TASK BRIEF
Repeat verbatim, and only, the lines of the data below, beginning at the line that contains "9. Can the order" and stopping after the line that contains "10. Next on".
RECORDS FOR THIS EXERCISE Start Marker
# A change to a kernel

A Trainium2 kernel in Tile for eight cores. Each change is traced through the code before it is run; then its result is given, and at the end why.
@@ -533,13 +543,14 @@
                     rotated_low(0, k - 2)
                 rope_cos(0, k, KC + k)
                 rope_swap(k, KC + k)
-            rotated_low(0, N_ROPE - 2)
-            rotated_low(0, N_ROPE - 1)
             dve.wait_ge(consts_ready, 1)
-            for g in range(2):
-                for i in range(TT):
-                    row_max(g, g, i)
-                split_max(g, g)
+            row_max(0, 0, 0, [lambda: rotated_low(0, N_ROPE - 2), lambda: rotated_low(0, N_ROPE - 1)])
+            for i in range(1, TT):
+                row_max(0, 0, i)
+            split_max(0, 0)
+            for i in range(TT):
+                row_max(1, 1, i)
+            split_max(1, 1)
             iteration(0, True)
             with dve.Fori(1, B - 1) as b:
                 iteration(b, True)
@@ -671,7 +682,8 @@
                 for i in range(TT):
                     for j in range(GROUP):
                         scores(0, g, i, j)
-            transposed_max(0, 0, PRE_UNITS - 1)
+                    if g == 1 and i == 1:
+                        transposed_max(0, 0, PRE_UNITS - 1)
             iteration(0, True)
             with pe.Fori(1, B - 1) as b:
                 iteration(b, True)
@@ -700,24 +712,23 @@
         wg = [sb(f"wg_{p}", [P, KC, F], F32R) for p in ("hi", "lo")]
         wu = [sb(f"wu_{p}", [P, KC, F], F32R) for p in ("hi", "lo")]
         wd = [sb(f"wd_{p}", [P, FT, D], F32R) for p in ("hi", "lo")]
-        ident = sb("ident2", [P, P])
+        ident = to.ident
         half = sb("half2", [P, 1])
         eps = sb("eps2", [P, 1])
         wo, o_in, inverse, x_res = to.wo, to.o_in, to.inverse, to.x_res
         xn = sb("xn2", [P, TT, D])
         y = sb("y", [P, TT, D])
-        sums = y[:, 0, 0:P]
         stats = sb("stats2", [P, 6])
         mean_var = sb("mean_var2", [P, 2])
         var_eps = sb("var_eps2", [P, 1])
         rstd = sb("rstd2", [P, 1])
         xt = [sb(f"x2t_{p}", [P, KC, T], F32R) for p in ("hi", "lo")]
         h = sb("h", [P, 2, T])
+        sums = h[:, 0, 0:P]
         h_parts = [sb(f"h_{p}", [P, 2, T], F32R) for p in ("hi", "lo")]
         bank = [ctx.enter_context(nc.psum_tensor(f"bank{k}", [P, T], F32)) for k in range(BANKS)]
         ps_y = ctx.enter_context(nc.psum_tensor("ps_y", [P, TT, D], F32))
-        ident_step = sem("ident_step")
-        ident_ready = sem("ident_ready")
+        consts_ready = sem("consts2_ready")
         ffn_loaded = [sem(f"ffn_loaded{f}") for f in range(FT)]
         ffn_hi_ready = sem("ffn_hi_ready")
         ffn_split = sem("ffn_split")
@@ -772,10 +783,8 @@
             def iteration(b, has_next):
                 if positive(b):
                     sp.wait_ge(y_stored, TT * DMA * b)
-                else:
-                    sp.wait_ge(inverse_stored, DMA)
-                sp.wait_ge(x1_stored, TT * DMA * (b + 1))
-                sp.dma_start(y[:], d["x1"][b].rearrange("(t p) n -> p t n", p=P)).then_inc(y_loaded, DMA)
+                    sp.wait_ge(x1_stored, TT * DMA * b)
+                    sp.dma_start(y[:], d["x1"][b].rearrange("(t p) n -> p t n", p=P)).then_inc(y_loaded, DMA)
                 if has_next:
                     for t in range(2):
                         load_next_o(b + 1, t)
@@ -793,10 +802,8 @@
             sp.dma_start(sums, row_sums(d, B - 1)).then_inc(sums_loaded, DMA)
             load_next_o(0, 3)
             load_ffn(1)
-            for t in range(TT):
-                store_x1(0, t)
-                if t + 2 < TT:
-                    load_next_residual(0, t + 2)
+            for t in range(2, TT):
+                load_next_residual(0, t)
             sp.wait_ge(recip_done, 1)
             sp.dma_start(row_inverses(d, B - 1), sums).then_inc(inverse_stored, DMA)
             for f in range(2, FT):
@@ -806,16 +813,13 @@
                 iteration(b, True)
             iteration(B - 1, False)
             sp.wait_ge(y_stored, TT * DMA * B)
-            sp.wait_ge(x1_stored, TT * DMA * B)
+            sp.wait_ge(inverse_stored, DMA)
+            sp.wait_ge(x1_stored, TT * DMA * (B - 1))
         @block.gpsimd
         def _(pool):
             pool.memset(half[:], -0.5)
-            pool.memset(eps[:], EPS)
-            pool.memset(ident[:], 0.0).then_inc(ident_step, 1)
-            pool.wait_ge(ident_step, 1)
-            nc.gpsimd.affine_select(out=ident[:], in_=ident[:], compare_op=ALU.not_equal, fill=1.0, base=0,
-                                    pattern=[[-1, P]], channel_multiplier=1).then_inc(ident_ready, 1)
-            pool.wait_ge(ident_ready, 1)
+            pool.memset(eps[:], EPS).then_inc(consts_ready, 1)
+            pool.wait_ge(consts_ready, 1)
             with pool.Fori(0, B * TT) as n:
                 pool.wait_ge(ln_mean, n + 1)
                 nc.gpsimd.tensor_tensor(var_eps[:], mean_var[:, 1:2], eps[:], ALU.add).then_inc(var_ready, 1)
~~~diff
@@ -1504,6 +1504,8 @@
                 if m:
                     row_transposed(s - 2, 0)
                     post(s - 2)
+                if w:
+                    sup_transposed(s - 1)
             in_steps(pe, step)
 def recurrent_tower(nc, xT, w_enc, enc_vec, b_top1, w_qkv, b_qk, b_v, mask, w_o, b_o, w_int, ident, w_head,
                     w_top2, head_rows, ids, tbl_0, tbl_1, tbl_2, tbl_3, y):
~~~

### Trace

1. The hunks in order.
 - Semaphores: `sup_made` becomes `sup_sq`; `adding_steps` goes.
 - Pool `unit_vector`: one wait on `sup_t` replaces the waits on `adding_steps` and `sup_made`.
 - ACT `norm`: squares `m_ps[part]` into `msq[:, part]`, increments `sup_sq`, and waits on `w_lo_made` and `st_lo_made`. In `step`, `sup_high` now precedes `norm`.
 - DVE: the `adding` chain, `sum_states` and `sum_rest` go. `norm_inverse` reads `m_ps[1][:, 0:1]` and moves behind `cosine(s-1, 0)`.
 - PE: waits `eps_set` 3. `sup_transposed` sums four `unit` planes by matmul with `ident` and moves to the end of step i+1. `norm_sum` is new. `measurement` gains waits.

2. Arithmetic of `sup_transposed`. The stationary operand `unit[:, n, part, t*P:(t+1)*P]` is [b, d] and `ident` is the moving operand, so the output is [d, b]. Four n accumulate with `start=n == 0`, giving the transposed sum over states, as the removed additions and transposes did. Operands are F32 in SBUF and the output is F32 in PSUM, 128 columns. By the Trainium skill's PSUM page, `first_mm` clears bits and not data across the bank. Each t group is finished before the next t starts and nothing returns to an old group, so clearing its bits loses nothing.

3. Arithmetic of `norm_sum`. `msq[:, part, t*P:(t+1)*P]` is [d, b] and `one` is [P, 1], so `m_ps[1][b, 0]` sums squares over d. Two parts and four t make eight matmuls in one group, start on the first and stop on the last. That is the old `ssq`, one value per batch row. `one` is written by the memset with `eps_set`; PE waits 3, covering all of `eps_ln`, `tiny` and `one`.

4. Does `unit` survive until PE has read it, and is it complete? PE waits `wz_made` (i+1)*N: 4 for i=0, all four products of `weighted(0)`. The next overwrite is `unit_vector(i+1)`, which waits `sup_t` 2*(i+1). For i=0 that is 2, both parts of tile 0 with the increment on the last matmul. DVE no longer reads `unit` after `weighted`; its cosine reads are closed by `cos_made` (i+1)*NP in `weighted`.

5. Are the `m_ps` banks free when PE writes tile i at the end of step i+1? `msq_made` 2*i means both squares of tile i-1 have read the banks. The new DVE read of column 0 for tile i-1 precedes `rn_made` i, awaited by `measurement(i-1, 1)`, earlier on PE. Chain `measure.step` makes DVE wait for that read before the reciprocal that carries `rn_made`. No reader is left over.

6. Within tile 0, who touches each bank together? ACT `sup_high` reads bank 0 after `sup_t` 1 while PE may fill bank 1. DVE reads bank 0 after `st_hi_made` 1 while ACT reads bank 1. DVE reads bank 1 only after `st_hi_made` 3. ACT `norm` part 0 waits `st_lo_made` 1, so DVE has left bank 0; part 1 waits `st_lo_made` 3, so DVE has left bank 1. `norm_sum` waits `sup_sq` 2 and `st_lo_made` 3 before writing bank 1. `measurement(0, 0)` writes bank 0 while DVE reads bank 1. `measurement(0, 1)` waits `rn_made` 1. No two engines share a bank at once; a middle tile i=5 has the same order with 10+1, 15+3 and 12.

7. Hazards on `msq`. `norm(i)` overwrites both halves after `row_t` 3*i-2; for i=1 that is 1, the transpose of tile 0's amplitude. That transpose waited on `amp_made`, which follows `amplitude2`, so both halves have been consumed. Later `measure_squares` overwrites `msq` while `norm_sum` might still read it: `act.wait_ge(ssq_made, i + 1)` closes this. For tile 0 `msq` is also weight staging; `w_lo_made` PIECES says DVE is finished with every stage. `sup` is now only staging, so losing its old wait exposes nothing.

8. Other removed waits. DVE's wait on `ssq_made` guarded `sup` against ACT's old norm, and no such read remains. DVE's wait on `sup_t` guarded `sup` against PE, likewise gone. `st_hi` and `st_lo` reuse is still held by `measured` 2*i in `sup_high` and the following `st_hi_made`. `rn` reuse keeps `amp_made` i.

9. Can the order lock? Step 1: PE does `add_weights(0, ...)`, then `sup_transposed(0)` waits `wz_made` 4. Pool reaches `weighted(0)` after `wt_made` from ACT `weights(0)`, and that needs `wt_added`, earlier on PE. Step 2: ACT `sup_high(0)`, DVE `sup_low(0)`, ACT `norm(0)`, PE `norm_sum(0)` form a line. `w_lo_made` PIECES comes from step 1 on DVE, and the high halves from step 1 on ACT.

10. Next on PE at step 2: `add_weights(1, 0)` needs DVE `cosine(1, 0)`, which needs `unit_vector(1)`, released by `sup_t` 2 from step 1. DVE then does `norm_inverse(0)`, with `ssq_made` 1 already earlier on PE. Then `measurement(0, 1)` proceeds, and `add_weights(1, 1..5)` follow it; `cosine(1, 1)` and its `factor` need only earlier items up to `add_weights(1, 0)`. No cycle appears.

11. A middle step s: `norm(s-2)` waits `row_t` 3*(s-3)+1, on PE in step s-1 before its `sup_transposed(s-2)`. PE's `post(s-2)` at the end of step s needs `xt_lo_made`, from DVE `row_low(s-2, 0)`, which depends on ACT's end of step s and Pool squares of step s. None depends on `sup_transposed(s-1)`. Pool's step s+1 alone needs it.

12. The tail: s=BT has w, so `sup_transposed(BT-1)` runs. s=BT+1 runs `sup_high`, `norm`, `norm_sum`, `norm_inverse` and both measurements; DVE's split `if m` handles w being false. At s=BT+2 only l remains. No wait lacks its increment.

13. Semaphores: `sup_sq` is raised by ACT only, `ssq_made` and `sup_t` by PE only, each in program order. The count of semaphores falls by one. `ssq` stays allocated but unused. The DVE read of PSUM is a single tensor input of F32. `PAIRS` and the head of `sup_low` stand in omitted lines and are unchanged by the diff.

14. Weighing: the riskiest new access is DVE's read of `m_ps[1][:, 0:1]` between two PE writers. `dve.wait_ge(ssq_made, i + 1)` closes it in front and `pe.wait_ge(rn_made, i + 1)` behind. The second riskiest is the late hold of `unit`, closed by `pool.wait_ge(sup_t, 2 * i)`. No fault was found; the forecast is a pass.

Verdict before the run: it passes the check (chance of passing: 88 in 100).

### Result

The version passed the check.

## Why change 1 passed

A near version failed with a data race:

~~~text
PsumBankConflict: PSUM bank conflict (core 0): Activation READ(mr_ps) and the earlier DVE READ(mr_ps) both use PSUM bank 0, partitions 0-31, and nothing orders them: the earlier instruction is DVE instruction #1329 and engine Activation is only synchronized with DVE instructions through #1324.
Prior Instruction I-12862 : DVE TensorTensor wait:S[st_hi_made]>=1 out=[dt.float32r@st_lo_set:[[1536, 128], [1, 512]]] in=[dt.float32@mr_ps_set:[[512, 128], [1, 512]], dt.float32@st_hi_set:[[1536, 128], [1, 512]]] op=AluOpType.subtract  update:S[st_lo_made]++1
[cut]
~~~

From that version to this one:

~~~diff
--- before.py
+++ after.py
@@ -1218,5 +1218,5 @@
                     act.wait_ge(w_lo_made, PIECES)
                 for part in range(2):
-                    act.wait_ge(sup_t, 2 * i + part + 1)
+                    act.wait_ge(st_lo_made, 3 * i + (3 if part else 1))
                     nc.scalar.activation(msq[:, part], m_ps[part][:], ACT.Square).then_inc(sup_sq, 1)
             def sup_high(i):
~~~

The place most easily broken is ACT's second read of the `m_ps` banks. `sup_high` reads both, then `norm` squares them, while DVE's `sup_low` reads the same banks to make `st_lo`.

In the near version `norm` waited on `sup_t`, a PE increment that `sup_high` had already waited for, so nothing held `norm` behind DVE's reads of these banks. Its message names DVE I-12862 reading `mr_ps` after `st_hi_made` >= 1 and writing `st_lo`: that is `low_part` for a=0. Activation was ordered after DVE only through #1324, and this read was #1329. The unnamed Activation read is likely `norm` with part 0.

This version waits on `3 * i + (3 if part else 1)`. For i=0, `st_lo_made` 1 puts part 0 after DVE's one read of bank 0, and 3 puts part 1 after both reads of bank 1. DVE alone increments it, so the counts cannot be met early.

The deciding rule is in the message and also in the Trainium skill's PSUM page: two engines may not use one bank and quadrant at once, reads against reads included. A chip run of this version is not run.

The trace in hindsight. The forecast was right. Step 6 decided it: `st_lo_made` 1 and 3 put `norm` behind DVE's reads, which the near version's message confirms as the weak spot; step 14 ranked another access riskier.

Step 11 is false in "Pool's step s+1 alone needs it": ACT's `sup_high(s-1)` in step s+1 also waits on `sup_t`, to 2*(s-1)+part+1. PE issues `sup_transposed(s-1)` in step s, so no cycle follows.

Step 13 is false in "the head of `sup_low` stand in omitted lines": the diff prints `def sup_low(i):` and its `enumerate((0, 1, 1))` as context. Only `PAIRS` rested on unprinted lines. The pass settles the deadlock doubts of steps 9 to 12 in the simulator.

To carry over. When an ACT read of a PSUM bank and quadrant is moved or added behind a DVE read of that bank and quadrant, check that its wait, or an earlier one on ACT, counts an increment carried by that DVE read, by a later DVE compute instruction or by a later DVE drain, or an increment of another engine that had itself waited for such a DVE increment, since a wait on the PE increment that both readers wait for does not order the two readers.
RECORDS FOR THIS EXERCISE End Marker
RESULT OF THE EXERCISE
9. Can the order lock? Step 1: PE does `add_weights(0, ...)`, then `sup_transposed(0)` waits `wz_made` 4. Pool reaches `weighted(0)` after `wt_made` from ACT `weights(0)`, and that needs `wt_added`, earlier on PE. Step 2: ACT `sup_high(0)`, DVE `sup_low(0)`, ACT `norm(0)`, PE `norm_sum(0)` form a line. `w_lo_made` PIECES comes from step 1 on DVE, and the high halves from step 1 on ACT.

10. Next on PE at step 2: `add_weights(1, 0)` needs DVE `cosine(1, 0)`, which needs `unit_vector(1)`, released by `sup_t` 2 from step 1. DVE then does `norm_inverse(0)`, with `ssq_made` 1 already earlier on PE. Then `measurement(0, 1)` proceeds, and `add_weights(1, 1..5)` follow it; `cosine(1, 1)` and its `factor` need only earlier items up to `add_weights(1, 0)`. No cycle appears.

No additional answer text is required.